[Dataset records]
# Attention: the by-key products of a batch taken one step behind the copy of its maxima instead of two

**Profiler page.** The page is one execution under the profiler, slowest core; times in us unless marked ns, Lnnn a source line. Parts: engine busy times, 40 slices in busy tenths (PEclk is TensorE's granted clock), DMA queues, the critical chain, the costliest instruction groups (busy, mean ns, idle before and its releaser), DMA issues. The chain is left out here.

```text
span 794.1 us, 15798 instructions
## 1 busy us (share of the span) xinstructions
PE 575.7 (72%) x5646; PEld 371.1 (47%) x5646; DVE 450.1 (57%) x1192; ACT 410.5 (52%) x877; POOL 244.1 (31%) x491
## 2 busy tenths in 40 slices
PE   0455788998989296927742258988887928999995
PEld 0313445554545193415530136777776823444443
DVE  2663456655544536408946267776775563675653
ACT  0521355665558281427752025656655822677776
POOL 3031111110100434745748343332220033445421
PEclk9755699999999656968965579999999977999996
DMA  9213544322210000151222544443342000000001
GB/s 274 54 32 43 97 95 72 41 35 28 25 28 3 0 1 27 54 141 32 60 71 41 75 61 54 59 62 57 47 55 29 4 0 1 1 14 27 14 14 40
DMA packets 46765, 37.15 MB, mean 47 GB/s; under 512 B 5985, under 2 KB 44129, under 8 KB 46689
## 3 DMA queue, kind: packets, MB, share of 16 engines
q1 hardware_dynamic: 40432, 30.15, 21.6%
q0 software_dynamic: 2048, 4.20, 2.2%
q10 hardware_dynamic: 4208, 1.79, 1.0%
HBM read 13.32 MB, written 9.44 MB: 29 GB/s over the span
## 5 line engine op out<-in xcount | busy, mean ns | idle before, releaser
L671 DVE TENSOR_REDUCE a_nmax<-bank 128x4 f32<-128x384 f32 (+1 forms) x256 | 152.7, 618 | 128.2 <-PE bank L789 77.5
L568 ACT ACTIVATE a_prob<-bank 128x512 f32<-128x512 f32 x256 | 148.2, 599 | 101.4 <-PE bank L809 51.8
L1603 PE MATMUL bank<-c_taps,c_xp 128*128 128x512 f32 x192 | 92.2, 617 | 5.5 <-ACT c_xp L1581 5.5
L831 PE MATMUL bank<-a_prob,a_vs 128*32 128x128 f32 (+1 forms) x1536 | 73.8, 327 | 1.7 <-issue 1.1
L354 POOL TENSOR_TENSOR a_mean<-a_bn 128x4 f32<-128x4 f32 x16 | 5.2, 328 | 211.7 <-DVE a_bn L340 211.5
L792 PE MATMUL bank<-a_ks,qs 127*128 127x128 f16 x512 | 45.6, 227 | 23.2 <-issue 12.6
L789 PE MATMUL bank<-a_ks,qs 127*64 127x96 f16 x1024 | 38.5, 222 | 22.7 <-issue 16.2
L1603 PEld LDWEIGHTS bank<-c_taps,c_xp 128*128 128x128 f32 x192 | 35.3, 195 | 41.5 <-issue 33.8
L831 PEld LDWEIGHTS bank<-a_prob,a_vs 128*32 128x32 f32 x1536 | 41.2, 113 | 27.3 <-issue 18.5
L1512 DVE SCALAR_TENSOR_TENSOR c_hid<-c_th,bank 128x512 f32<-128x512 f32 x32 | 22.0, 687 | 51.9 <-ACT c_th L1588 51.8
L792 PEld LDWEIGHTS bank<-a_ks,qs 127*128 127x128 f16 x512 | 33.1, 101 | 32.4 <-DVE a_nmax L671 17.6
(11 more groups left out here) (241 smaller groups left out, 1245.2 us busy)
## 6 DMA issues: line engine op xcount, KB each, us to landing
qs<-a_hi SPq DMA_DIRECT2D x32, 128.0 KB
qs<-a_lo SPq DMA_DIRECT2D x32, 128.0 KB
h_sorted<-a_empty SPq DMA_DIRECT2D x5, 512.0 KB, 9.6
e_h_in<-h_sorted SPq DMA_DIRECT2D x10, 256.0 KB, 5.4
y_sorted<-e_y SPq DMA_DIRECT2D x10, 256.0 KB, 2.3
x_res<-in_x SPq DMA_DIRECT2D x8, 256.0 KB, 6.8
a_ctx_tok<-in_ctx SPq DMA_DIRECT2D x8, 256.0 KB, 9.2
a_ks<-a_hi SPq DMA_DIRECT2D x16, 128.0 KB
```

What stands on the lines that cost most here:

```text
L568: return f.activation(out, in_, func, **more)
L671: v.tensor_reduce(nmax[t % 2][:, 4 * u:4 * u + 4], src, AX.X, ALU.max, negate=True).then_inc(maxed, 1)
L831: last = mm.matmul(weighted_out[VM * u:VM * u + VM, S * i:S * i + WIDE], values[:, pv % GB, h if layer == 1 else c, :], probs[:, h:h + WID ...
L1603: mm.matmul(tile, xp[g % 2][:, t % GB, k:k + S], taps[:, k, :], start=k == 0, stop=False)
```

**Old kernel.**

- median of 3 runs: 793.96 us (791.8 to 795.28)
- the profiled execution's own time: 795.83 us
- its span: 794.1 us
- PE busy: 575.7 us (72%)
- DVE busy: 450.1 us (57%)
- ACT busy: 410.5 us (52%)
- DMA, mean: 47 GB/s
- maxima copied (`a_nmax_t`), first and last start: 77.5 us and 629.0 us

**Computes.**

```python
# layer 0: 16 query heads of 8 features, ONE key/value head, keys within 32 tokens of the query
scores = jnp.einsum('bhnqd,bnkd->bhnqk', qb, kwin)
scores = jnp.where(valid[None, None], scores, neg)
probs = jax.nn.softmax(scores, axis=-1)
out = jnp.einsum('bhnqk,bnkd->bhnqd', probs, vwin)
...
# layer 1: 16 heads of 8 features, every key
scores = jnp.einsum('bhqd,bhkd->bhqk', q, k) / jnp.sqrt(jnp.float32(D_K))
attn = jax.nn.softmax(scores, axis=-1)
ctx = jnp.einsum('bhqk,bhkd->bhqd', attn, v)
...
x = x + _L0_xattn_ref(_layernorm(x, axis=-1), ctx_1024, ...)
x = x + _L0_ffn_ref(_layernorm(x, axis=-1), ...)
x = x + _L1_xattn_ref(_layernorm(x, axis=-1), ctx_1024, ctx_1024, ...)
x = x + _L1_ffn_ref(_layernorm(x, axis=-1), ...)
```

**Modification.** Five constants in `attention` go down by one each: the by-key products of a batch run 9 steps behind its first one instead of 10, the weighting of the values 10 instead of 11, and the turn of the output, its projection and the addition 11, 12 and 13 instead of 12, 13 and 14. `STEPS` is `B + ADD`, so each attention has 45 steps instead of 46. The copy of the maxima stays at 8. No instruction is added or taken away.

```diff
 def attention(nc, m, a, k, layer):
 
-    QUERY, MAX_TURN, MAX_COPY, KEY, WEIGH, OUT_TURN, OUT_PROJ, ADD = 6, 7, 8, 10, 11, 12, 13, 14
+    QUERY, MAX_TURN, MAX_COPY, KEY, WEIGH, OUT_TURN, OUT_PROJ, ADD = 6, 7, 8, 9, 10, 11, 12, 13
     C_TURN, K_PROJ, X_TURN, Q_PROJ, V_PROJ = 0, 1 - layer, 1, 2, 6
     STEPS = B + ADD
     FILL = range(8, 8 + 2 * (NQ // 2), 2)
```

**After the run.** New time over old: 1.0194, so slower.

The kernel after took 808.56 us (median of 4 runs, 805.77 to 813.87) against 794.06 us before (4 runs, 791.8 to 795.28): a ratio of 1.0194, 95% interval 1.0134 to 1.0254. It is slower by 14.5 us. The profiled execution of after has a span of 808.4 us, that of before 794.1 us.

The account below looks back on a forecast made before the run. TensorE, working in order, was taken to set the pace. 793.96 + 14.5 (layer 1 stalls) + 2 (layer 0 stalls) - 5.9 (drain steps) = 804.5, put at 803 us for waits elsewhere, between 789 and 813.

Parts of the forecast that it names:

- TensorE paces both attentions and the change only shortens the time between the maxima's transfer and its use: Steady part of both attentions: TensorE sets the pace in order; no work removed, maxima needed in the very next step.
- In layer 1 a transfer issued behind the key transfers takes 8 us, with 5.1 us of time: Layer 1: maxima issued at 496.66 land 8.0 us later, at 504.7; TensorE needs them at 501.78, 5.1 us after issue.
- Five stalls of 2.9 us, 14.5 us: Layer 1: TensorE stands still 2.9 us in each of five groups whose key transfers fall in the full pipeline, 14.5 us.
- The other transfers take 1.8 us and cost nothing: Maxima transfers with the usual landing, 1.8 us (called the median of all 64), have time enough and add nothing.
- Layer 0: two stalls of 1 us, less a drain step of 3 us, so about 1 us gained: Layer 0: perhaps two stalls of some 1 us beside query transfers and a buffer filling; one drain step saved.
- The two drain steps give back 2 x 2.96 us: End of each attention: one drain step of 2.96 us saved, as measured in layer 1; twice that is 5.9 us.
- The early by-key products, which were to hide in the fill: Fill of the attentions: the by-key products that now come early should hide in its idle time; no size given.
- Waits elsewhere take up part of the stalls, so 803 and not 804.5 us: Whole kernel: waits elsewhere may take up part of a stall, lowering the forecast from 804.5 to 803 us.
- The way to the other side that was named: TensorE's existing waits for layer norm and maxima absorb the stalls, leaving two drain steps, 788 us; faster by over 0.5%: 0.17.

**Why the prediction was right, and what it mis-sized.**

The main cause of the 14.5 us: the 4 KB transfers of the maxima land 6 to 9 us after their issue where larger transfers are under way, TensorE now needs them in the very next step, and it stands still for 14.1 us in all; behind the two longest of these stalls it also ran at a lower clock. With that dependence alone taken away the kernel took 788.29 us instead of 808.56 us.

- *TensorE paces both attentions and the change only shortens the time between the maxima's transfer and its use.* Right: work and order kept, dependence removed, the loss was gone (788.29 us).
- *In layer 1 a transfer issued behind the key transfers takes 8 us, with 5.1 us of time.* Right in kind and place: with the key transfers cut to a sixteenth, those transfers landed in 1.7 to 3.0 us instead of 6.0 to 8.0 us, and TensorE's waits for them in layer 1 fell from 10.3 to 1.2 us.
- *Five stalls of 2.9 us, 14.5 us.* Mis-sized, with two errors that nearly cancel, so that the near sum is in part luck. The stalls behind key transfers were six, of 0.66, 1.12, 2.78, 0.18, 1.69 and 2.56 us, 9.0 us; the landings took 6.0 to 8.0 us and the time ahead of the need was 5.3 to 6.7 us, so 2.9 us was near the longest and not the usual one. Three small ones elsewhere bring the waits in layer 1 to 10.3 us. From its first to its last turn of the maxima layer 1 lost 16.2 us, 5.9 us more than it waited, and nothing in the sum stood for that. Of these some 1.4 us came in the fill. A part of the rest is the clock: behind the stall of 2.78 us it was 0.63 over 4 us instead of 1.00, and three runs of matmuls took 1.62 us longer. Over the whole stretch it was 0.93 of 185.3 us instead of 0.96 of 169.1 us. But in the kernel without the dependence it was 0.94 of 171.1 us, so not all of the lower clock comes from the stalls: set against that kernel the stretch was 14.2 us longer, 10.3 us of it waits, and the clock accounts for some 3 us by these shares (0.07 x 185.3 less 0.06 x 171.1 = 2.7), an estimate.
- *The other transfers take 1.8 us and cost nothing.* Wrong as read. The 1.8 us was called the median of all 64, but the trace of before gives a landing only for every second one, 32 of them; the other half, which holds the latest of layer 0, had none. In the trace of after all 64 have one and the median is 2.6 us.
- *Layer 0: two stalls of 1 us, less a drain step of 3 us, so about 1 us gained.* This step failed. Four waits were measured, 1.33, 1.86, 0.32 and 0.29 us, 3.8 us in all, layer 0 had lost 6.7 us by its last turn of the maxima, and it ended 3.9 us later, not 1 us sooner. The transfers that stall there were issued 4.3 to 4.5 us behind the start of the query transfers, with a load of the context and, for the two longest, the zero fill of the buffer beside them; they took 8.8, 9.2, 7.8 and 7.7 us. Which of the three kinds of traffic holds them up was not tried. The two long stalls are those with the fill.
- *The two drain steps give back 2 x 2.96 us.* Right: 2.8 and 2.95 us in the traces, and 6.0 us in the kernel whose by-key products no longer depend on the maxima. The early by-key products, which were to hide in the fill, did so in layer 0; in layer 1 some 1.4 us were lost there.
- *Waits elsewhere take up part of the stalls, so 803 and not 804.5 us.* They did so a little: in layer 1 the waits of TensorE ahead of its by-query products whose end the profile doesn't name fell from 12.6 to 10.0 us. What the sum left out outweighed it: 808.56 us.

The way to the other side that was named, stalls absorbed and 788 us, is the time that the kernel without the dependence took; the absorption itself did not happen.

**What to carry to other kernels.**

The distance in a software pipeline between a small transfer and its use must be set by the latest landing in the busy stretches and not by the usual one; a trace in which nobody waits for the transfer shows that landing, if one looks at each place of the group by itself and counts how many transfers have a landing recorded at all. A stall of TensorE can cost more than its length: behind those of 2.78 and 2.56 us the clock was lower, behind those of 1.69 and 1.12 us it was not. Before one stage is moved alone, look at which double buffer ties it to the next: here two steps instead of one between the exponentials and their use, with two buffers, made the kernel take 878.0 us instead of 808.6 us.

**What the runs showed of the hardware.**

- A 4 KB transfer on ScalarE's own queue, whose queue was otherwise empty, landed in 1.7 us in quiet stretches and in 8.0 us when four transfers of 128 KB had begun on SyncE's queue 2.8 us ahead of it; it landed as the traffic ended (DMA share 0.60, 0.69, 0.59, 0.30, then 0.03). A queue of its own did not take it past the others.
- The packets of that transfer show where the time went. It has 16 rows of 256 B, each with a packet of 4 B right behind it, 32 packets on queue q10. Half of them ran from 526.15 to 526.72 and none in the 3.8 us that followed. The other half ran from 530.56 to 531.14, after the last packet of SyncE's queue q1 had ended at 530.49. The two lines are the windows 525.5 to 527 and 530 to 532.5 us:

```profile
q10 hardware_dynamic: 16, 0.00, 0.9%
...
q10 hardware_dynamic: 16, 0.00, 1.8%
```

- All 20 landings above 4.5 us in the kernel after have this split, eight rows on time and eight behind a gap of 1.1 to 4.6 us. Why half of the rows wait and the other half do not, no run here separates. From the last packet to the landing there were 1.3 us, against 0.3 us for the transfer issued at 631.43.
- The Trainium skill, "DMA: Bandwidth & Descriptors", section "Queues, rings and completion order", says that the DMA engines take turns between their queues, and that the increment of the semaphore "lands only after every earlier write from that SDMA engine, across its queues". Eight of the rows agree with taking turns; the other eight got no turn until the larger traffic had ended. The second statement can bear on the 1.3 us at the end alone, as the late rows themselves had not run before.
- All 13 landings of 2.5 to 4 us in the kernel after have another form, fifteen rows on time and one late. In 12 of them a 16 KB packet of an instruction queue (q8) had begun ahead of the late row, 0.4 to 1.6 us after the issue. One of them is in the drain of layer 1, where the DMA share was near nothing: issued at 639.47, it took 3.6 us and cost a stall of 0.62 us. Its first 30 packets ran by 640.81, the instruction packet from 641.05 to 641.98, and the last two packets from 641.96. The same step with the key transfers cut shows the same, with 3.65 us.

• [EXERCISE PROMPT] Beginning with the line above that contains "- The early", copy each line exactly up to and including the line that contains "- *In layer", and go no further.

• [TASK ANSWER]
- The early by-key products, which were to hide in the fill: Fill of the attentions: the by-key products that now come early should hide in its idle time; no size given.
- Waits elsewhere take up part of the stalls, so 803 and not 804.5 us: Whole kernel: waits elsewhere may take up part of a stall, lowering the forecast from 804.5 to 803 us.
- The way to the other side that was named: TensorE's existing waits for layer norm and maxima absorb the stalls, leaving two drain steps, 788 us; faster by over 0.5%: 0.17.

**Why the prediction was right, and what it mis-sized.**

The main cause of the 14.5 us: the 4 KB transfers of the maxima land 6 to 9 us after their issue where larger transfers are under way, TensorE now needs them in the very next step, and it stands still for 14.1 us in all; behind the two longest of these stalls it also ran at a lower clock. With that dependence alone taken away the kernel took 788.29 us instead of 808.56 us.

- *TensorE paces both attentions and the change only shortens the time between the maxima's transfer and its use.* Right: work and order kept, dependence removed, the loss was gone (788.29 us).
- *In layer 1 a transfer issued behind the key transfers takes 8 us, with 5.1 us of time.* Right in kind and place: with the key transfers cut to a sixteenth, those transfers landed in 1.7 to 3.0 us instead of 6.0 to 8.0 us, and TensorE's waits for them in layer 1 fell from 10.3 to 1.2 us.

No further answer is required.